9        Par arrêt du 6 décembre 2006, le Consiglio di Stato (Conseil d’État, Italie) a accueilli l’appel du requérant contre le jugement du Tribunale amministrativo regionale del Lazio en annulant la proclamation de l’élection de M. Occhetto comme membre du Parlement européen, à laquelle avait procédé le bureau électoral italien le 8 mai 2006.

10      L’arrêt du Consiglio di Stato a acquis force de chose jugée à la suite de l’arrêt du 26 mars 2007 de la Corte suprema di cassazione (Cour de cassation, Italie), qui a déclaré le recours de M. Occhetto irrecevable en raison d’un vice de forme.

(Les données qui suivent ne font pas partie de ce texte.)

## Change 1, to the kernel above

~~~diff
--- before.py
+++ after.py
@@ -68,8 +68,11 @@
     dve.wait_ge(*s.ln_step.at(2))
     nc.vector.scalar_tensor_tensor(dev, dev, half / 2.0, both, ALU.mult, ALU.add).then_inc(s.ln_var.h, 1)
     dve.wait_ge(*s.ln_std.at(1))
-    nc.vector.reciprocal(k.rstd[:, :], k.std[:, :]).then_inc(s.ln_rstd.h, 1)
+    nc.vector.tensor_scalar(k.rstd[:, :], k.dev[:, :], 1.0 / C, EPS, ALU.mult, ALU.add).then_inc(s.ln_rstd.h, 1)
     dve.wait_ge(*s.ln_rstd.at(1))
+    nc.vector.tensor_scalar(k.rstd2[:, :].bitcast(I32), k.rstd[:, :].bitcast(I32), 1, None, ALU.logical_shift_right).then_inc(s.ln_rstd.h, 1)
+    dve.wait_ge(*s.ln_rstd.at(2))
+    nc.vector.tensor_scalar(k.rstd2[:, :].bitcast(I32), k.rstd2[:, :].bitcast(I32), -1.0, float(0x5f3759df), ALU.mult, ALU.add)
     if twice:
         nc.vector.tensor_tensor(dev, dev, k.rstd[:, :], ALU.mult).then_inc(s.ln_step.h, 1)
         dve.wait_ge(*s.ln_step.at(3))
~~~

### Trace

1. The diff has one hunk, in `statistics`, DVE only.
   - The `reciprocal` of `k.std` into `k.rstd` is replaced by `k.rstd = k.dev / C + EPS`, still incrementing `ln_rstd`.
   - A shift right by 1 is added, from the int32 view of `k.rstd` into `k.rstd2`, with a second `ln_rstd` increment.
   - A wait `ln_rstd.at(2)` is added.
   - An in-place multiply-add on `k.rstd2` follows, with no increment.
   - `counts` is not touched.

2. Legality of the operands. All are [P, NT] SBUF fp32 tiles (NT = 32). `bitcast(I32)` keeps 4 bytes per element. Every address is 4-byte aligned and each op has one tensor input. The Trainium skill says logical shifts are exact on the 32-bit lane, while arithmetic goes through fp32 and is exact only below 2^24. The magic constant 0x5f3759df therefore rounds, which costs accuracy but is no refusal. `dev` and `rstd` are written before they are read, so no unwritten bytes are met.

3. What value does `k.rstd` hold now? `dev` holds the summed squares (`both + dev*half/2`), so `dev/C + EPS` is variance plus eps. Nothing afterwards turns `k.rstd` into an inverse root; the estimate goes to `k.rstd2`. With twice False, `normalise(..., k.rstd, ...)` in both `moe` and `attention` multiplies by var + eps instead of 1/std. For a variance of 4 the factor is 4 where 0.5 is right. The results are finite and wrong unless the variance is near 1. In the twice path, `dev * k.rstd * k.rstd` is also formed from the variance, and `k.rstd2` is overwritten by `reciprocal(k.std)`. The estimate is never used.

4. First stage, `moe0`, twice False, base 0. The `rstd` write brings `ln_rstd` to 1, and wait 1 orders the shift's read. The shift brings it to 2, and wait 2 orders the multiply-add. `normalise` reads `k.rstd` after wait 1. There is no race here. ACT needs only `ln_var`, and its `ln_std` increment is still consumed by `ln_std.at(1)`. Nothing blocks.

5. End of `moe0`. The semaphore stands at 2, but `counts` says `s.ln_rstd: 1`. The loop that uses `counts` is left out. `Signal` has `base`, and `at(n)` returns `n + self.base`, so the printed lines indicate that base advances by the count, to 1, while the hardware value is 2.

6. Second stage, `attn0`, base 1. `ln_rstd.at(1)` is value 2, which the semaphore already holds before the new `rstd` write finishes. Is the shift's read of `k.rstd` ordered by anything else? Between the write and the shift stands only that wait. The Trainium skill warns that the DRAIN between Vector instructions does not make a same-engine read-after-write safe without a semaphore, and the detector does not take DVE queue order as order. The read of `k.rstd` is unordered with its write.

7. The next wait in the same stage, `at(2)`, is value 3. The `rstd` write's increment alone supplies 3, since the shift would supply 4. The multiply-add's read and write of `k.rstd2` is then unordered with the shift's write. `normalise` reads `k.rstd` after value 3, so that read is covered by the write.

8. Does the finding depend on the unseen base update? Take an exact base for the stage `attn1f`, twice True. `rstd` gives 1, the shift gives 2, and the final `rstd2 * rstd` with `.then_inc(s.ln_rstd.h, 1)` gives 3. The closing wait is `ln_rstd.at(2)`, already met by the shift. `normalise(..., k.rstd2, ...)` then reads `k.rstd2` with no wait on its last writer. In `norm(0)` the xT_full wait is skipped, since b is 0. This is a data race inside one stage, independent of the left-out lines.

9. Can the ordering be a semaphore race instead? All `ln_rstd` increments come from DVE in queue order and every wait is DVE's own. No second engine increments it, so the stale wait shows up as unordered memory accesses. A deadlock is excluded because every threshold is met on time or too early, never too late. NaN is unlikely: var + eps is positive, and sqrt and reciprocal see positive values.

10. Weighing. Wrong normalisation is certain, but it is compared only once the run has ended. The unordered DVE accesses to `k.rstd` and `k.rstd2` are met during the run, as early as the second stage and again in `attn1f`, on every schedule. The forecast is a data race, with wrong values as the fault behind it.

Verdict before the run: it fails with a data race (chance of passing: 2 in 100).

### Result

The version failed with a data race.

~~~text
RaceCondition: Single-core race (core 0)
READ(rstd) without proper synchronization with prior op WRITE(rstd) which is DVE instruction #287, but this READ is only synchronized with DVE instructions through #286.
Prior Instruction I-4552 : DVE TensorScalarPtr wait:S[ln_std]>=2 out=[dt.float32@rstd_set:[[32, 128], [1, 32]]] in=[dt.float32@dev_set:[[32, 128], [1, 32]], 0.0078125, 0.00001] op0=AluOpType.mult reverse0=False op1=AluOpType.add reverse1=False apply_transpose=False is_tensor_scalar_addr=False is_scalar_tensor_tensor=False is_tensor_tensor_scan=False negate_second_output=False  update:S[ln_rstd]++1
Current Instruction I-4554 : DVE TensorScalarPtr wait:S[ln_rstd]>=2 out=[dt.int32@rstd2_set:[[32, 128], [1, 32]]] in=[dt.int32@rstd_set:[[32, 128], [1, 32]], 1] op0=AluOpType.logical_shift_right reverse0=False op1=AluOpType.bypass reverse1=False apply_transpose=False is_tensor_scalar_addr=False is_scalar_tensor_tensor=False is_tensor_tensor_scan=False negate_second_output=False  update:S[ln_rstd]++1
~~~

11      Le 29 mars 2007, le bureau électoral italien a pris acte de l’arrêt du Consiglio di Stato et a proclamé l’élection du requérant comme membre du Parlement pour la circonscription de l’Italie méridionale, révoquant ainsi le mandat de M. Occhetto. Cette proclamation ayant été communiquée au Parlement européen, ce dernier en a pris acte dans le procès-verbal de la session plénière du 23 avril 2007, en vertu duquel le requérant siégeait au Parlement, mais seulement provisoirement et sous réserve de la décision ultérieure du Parlement sur la vérification de ses pouvoirs.

12      Entre-temps, par lettre du 5 avril 2007, M. Occhetto a élevé une contestation et a demandé au Parlement européen de confirmer son mandat ainsi que de ne pas valider celui du requérant. À la suite de cette contestation, le Parlement a soumis le mandat du requérant à l’examen de sa commission des affaires juridiques.

13      Par décision du Parlement européen du 24 mai 2007, sur la vérification des pouvoirs du requérant (ci-après la « décision litigieuse »), le mandat du requérant a été déclaré non valide et celui de M. Occhetto a été confirmé.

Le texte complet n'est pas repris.